King County Metro General Bus Satisfaction

A coordinated survey done with 14 other transit agencies for comparative purposes, this survey gauges general customer satisfaction with Metro’s services. (Link)

5 Replies to “Survey Roundup: 520, Link Satisfaction, and More”

  1. Main problem with all of these surveys is that none of them get anywhere near the main problem with transit:

    Over about the last three years, exponentially worsening traffic conditions have rendered LINK the only part of the system with a snowball’s-chance-in region-wide-
    traffic of getting you to an appointment on time.

    Anywhere in the region outside of biking and walking distance of either destination or LINK. Have never used Uber or Lyfft, but have needed taxi rides along busy bus routes to get me to doctors and dentists. Off peak. Rush hour, would’ve had to reschedule.

    Not bragging,kidding, or being whimsical about a three hour dawn drive to Angle Lake. Winding several miles several directions from an Interstate with bus routes I used to be able to use and enjoy. “Mobility for the Region?” So are plate tectonics. “We’ll Get You There?” Same seated on a rock on Iceland.

    My car? Hybrid. 50 mpg. No pollution checks required. And try to minimize my share of congestion blame by route choice and time when I don’t see headlights in my mirrors. But also unsustainable. Conditions I’m trying to avoid should overtake me year after next.

    Suggest survey of trucking companies and their industrial customers as to what our traffic is costing them. Same for employers, employees and the self-employed. And another one for disaster relief agencies as to how many people are going to pay with their lives when a few fender-benders lock this region solid at the wrong time.

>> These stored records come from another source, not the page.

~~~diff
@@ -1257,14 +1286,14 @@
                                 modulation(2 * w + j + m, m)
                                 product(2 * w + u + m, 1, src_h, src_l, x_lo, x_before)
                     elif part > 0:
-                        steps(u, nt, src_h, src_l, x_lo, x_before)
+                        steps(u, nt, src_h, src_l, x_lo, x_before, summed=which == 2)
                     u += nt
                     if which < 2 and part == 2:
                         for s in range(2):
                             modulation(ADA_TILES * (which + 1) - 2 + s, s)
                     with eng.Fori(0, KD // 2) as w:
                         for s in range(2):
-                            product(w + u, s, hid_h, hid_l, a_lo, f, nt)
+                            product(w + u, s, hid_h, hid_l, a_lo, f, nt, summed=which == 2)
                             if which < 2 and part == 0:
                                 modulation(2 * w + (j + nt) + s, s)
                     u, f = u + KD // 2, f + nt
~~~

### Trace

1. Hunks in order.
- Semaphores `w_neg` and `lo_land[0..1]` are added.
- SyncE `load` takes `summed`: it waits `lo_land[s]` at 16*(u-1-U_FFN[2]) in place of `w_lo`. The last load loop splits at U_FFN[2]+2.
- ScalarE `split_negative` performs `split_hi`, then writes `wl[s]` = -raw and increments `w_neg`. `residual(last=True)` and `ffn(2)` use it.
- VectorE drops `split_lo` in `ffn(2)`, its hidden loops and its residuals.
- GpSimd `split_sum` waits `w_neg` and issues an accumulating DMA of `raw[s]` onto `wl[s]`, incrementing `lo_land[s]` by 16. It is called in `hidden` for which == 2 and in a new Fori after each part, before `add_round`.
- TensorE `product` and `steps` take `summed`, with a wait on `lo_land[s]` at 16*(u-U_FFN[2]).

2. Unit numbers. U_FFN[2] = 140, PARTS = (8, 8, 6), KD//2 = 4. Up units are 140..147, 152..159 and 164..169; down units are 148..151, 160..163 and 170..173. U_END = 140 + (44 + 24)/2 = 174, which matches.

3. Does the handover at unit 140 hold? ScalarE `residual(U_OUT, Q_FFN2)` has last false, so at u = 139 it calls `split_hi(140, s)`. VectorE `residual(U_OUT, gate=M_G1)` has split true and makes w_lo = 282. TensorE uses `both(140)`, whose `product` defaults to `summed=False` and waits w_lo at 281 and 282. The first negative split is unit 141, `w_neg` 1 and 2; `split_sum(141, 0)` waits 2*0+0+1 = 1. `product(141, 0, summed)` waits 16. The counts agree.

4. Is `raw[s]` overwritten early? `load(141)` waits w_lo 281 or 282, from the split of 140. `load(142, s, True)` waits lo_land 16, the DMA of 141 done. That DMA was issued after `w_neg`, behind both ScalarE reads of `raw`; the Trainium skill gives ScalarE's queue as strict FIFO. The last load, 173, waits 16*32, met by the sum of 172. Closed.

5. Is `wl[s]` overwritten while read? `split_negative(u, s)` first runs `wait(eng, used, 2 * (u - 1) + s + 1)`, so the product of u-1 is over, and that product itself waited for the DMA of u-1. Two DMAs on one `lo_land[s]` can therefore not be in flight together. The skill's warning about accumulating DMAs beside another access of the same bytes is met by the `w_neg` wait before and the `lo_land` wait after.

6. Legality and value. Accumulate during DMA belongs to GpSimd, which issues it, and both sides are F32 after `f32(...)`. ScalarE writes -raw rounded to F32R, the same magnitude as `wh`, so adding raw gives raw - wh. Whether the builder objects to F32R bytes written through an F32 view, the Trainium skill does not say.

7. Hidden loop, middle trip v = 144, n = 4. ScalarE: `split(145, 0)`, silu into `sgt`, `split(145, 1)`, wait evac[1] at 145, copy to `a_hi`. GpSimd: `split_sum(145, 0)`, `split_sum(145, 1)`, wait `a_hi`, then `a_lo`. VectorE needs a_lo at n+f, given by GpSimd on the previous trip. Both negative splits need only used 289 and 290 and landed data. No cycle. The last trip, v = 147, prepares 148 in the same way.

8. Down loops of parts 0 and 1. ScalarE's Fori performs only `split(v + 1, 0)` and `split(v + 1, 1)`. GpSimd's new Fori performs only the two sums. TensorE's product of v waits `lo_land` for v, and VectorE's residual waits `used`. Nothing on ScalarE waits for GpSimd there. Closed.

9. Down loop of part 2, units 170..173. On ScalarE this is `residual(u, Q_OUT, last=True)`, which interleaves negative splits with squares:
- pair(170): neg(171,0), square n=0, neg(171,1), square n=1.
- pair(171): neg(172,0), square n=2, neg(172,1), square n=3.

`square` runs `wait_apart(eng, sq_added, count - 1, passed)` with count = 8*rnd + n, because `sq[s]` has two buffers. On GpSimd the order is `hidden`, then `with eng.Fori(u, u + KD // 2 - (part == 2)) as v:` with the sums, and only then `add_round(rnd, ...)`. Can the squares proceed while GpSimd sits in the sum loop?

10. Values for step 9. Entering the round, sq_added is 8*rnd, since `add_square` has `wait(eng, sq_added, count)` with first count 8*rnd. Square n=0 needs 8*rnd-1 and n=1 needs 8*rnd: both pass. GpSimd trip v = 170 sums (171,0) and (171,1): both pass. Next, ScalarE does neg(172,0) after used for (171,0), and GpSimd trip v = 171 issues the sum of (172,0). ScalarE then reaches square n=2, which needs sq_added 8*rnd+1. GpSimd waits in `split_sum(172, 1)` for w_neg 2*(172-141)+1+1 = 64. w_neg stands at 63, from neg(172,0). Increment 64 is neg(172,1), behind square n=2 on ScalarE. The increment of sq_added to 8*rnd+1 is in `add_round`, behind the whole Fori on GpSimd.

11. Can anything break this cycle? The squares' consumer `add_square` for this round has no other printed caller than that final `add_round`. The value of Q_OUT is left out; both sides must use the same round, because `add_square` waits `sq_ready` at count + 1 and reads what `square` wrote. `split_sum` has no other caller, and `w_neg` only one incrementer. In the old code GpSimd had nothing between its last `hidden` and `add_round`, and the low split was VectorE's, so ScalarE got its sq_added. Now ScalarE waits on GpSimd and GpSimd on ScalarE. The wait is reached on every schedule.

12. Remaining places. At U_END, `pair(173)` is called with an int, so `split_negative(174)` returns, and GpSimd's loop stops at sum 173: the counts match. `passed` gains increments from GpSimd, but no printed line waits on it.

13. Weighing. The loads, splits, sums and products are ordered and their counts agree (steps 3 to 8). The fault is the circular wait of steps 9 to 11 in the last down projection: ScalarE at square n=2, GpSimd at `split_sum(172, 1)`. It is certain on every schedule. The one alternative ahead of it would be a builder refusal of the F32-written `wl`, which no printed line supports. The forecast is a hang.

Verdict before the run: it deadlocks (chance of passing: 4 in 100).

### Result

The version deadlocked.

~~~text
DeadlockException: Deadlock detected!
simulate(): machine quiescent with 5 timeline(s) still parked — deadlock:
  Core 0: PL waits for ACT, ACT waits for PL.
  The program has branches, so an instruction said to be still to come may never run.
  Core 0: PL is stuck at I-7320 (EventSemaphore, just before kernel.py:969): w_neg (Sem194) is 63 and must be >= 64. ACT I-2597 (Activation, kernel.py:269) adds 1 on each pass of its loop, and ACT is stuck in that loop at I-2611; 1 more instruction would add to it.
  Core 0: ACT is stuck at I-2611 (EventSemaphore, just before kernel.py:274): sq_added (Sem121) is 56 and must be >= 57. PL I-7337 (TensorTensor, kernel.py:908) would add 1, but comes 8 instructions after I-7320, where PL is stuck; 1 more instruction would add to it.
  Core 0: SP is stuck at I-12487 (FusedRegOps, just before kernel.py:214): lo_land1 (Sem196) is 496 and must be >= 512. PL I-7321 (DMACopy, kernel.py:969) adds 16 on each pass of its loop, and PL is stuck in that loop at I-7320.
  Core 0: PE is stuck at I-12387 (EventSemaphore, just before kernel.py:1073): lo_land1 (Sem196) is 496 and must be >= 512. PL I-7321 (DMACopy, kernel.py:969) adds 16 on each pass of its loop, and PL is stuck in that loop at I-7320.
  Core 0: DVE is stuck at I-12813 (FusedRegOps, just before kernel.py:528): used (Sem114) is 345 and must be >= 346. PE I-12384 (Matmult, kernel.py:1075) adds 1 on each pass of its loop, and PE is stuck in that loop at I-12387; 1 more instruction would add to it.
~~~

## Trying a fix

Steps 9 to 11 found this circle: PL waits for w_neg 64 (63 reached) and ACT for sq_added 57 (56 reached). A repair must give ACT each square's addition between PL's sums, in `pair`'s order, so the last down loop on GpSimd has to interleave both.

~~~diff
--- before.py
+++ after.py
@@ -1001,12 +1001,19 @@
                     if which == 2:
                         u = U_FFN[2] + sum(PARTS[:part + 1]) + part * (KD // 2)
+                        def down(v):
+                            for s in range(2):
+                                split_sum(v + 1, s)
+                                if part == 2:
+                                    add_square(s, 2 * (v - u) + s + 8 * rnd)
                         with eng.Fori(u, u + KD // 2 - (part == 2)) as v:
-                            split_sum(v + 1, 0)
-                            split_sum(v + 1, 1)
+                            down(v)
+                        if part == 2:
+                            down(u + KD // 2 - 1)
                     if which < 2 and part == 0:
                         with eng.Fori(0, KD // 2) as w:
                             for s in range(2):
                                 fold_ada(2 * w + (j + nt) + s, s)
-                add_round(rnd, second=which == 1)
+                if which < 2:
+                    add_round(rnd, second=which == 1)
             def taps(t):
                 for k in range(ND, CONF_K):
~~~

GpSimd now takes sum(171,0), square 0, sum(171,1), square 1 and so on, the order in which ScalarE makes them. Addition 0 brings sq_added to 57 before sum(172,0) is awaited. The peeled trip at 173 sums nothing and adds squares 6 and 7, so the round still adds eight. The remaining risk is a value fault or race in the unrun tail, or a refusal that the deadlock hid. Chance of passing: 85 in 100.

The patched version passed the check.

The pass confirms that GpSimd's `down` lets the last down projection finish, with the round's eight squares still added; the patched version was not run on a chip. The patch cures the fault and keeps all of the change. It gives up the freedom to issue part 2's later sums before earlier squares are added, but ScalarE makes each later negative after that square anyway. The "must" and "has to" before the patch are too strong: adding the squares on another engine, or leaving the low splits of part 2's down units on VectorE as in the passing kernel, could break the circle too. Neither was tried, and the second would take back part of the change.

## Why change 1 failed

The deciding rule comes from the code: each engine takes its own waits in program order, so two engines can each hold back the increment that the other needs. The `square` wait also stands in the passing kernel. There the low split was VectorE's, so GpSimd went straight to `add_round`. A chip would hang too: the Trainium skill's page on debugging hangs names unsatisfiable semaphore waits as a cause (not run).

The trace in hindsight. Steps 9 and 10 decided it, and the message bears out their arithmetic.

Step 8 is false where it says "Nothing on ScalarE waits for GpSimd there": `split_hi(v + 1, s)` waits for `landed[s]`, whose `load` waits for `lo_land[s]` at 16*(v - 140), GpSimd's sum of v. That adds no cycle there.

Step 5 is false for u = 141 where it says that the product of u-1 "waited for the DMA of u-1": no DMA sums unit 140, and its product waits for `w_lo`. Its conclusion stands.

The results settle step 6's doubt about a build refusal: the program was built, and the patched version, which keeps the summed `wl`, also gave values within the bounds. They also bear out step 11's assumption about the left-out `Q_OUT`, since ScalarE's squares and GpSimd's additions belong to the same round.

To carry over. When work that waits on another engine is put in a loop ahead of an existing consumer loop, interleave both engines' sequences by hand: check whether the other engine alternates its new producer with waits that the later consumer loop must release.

    So my own next choice for a survey? How are we going to get one single corridor’s worth of transit that can keep schedule? Voters’ personal choice which one. Because failing that- any survey less just kills trees and blows out servers.

    Mark Dublin

  2. I filed out the ST Link survey. I am happy with the service. I would like to have had an opportunity to fill out a open comment section. It could have included escalators, long off-peak headway, and upset ST did not have more LRV in 2016 so SR-520 could have restructured earlier. It is sad to run on the I-5 general-purpose lanes so much.

  3. I rated everything to do with LINK top quality. Making it well worth the amount of personal driving I have to do to reach it.

    But making it all the worse to lose the excellent express bus routes I used to reach it with, the IT 600 series and ST 574, to a permanently blocked freeway in the space of less than four years.

    Can’t fault Sounder over freight and track construction delays. But number of mechanical failures in the bulletins are a different matter. And freeway conditions have become a major non-negotiable loss of my tax-supported right to travel.

    eddiew, I think you can tell me. If we could get the money, what’s shortest amount of time it would take us to get a full network of diamond lanes along all four freeway corridors? And get LINK to Tacoma?

    The problem of financing the work is purely political. Meaning the balance sheet allows what transit’s elected enemies forbid. Reason I’m getting deliberately unreasonable is that I do see our travel situation as an emergency. And also, that on the political front, the general silence confirms the smell that something is dead.

    The recent transit-related behavior of the our Democratic Party State delegation shows the need for some different election results next year’s primary.

    But remembering some key figures in the formation of Metro itself, I think that for our country’s whole politics, what’s really needed is to replace the current majority of the Republican Party with Republicans.

    And for both parties in Washington State, first platform plank being an emergency angioplasty for our every highway with a Federal shield for its signs. And also learn the one valuable lesson the Far Right has to teach:

    Better chance to get up from getting knocked down than from lying down and getting run over.

    Mark

  4. UW Station and Capitol Hill escalators and elevators are back to their old tricks. A couple weeks ago at UW both northern surface escalators were closed one day, and the southeast elevator at CH was closed. Last week the southern long down escalator was closed for a day. Two or three weeks ago there was an oddity: I went down and the long up escalator was closed at the top, but as I was going down I saw the other escalator was moving and people were getting on at the bottom: there was no barrier there. So at the top they must have had to move the barrier to get out, although from my perspective I couldn’t see it.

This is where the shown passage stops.